Pemeriksan terhadap Deputi Penindakan hingga Jubir KPK terkait OTT yang melibatkan Rektor UNJ, Komaruddin, tidak lain berkaitan dengan laporan MAKI ke Dewas KPK pada Selasa (26/5) lalu. Laporan MAKI dilayangkan melalui surat elektronik kepada Dewas KPK.

MAKI mempersoalkan operasi senyap yang diduga tanpa terencana. Sehingga kasus tersebut harus dilimpahkan ke Polri. Selain itu, MAKI juga mempersoalkan Karyoto yang menyampaikan rilis OTT itu seorang diri.

Menurutnya, tindakan tersebut bertentangan dengan arahan dan evaluasi Dewan Pengawas KPK, yang berisi bahwa yang diperkenankan memberikan pernyataan terkait penanganan suatu perkara atau kasus kepada media adalah pimpinan KPK atau juru bicara KPK.

Selain itu, MAKI juga mempersoalkan penyebutan nama-nama secara lengkap tanpa inisial terhadap orang-orang yang dilakukan pengamanan dan/atau pemeriksaan terkait OTT di Kemendikbud tersebut.

“Padahal semestinya penyebutan nama dengan inisial demi azas praduga tidak bersalah dan selama ini rilis atau konferensi pers KPK atas OTT selalu dengan penyebutan inisial untuk nama-nama yang terkait dengan OTT,” imbuh Boyamin.

Boyamin memandang, meski barang bukti OTT yang melibatkan Rektor UNJ hanya senilai Rp27 juta. Seharusnya kasus tersebut tidak serta merta dilimpahkan ke Polri dengan alasan tidak menemukan penyelenggara negara.

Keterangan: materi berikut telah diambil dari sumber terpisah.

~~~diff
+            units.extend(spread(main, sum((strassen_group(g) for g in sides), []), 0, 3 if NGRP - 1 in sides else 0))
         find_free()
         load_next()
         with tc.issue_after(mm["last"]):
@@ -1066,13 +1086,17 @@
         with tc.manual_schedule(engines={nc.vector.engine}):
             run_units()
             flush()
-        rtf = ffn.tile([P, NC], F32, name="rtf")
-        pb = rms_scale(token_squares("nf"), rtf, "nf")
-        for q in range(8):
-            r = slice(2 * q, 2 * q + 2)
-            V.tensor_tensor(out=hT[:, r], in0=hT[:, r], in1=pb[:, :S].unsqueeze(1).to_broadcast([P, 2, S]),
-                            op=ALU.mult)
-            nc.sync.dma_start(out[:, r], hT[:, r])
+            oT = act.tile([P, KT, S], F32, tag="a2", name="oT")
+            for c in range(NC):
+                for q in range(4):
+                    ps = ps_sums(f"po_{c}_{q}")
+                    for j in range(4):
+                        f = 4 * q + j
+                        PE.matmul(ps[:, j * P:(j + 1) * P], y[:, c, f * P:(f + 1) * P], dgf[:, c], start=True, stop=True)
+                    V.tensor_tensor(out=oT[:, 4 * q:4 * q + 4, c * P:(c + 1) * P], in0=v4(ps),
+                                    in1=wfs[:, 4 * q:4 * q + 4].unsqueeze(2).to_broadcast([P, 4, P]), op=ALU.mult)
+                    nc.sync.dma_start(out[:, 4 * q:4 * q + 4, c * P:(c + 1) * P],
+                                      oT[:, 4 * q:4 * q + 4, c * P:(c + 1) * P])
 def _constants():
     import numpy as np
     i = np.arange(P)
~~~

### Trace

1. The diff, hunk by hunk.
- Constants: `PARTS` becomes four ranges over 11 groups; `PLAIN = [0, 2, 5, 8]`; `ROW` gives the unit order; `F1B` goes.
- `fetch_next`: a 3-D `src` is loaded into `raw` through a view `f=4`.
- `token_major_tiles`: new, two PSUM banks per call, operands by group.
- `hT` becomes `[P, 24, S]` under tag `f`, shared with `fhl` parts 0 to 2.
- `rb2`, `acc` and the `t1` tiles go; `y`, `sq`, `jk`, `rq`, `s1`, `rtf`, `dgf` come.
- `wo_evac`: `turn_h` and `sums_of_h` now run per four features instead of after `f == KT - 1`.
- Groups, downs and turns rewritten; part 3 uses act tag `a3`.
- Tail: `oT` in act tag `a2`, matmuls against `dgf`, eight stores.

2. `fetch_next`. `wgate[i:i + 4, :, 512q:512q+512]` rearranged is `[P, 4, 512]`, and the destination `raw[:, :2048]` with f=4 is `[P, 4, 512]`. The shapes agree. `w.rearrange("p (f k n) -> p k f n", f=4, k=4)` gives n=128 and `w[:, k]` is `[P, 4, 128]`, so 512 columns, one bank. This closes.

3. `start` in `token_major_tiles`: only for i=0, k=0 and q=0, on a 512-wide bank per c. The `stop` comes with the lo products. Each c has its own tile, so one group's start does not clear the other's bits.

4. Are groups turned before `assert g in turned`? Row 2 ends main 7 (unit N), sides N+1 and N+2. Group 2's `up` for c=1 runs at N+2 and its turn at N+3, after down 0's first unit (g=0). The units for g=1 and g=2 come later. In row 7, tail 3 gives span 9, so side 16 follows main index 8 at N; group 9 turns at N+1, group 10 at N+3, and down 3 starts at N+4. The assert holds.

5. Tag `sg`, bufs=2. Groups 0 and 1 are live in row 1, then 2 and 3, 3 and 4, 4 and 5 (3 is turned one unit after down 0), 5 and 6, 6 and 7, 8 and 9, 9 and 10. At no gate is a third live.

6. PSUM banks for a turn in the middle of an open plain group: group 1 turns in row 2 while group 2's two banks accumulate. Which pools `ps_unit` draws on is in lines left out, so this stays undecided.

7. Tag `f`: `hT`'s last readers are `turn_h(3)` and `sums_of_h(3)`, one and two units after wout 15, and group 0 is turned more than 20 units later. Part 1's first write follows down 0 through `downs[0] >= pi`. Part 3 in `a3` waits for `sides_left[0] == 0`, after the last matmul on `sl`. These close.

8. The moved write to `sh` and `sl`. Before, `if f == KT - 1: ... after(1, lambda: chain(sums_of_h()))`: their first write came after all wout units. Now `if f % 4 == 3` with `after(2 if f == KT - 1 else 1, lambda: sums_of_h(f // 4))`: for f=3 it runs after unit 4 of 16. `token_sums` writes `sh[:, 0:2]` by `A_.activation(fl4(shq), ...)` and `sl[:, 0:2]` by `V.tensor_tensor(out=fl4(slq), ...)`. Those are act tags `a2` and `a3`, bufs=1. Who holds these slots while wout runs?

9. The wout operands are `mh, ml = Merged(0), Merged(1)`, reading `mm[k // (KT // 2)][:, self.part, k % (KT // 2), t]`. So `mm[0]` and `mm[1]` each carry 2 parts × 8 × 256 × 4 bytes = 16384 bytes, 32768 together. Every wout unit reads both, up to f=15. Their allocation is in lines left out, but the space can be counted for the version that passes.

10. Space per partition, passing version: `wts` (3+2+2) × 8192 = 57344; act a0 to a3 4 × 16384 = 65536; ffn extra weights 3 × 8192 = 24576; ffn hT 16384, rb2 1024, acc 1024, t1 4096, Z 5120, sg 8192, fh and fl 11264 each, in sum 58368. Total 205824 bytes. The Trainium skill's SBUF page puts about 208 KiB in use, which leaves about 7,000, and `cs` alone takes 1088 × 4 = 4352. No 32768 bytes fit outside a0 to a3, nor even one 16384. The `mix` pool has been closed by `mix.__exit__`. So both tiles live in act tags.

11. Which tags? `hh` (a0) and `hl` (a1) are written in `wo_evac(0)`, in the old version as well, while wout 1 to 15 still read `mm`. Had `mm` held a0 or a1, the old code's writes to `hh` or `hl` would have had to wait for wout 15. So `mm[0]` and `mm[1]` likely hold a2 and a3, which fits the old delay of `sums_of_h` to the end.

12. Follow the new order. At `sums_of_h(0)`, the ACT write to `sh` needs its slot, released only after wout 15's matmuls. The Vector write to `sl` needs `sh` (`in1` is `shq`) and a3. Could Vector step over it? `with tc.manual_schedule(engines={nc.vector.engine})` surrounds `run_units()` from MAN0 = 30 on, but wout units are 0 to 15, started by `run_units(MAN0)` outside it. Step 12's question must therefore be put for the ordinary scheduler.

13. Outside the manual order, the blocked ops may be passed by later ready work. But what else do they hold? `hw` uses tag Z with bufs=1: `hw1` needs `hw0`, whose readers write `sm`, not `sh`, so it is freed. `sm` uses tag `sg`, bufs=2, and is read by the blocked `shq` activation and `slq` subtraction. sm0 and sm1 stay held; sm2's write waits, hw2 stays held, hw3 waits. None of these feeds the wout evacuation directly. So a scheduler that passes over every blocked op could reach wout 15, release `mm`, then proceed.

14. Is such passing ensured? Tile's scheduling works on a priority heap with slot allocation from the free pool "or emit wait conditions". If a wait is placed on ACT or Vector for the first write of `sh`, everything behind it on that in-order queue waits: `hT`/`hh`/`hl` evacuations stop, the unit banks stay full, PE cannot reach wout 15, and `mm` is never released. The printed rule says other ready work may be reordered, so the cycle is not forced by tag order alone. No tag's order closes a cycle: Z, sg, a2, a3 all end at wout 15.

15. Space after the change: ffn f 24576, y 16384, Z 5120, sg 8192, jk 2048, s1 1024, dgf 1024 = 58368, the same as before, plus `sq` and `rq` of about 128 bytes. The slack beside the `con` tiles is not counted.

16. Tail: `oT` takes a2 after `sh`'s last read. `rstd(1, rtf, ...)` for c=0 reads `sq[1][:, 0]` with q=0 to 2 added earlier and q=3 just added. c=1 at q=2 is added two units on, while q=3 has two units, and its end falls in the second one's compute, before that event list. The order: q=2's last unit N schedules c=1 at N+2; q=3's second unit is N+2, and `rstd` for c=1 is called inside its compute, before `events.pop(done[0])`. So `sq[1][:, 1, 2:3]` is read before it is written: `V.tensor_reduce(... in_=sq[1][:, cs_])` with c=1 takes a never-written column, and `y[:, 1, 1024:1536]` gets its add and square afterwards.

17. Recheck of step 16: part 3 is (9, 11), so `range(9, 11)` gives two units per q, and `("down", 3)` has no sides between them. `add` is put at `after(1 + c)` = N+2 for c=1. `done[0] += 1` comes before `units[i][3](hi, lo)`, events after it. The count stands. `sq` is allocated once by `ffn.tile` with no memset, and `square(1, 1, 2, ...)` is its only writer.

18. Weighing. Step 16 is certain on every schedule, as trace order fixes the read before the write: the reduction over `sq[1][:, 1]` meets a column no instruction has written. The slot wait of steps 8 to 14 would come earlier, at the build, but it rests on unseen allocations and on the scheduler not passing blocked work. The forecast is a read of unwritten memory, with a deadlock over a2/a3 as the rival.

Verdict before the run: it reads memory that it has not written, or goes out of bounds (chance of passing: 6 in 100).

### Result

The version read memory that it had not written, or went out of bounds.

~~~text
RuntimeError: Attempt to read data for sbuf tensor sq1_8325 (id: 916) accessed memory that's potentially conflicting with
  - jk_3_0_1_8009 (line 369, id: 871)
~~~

“Justru KPK tugasnya ambil alih perkara dari polisi dan jaksa, bukan malah melimpahkan perkara kepada polisi dan jaksa. Ini malah terbalik,” sesal Boyamin.

Sebelumnya, Anggota Dewas KPK Syamsuddin Haris membenarkan adanya pemanggilan terhadap para pihak terkait OTT yang melibatkan Rektor UNJ. Namun, pemanggilan tersebut enggan disebut memeriksa.

“Sifatnya klarifikasi atau minta keterangan, bukan diperiksa,” kata Syamsuddin dikonfirmasi JawaPos.com.

Ketika ditanya lebih lanjut apa saja hal yang ditanyakan Dewas kepada para pihak terperiksa, Syamsuddin enggan menjelaskan lebih detil. “Sudah ya,” tepis Syamsuddin.

Untuk diketahui, KPK melakukan giat operasi tangkap tangan (OTT) di Kementerian Pendidikan dan Kebudayaan (Kemendikbud) pada Kamis (21/5). KPK menduga adanya penyerahan sejumlah uang yang diduga dari pihak Komarudin selalu Rektor UNJ kepada pejabat di Kemendikbud.

KPK bersama dengan tim Itjen Kemendikbud mengamankan Dwi Achmad Noor (Kabag Kepegawaian UNJ) beserta barang bukti berupa uang sebesar USD 1.200 dan Rp 27.500.000.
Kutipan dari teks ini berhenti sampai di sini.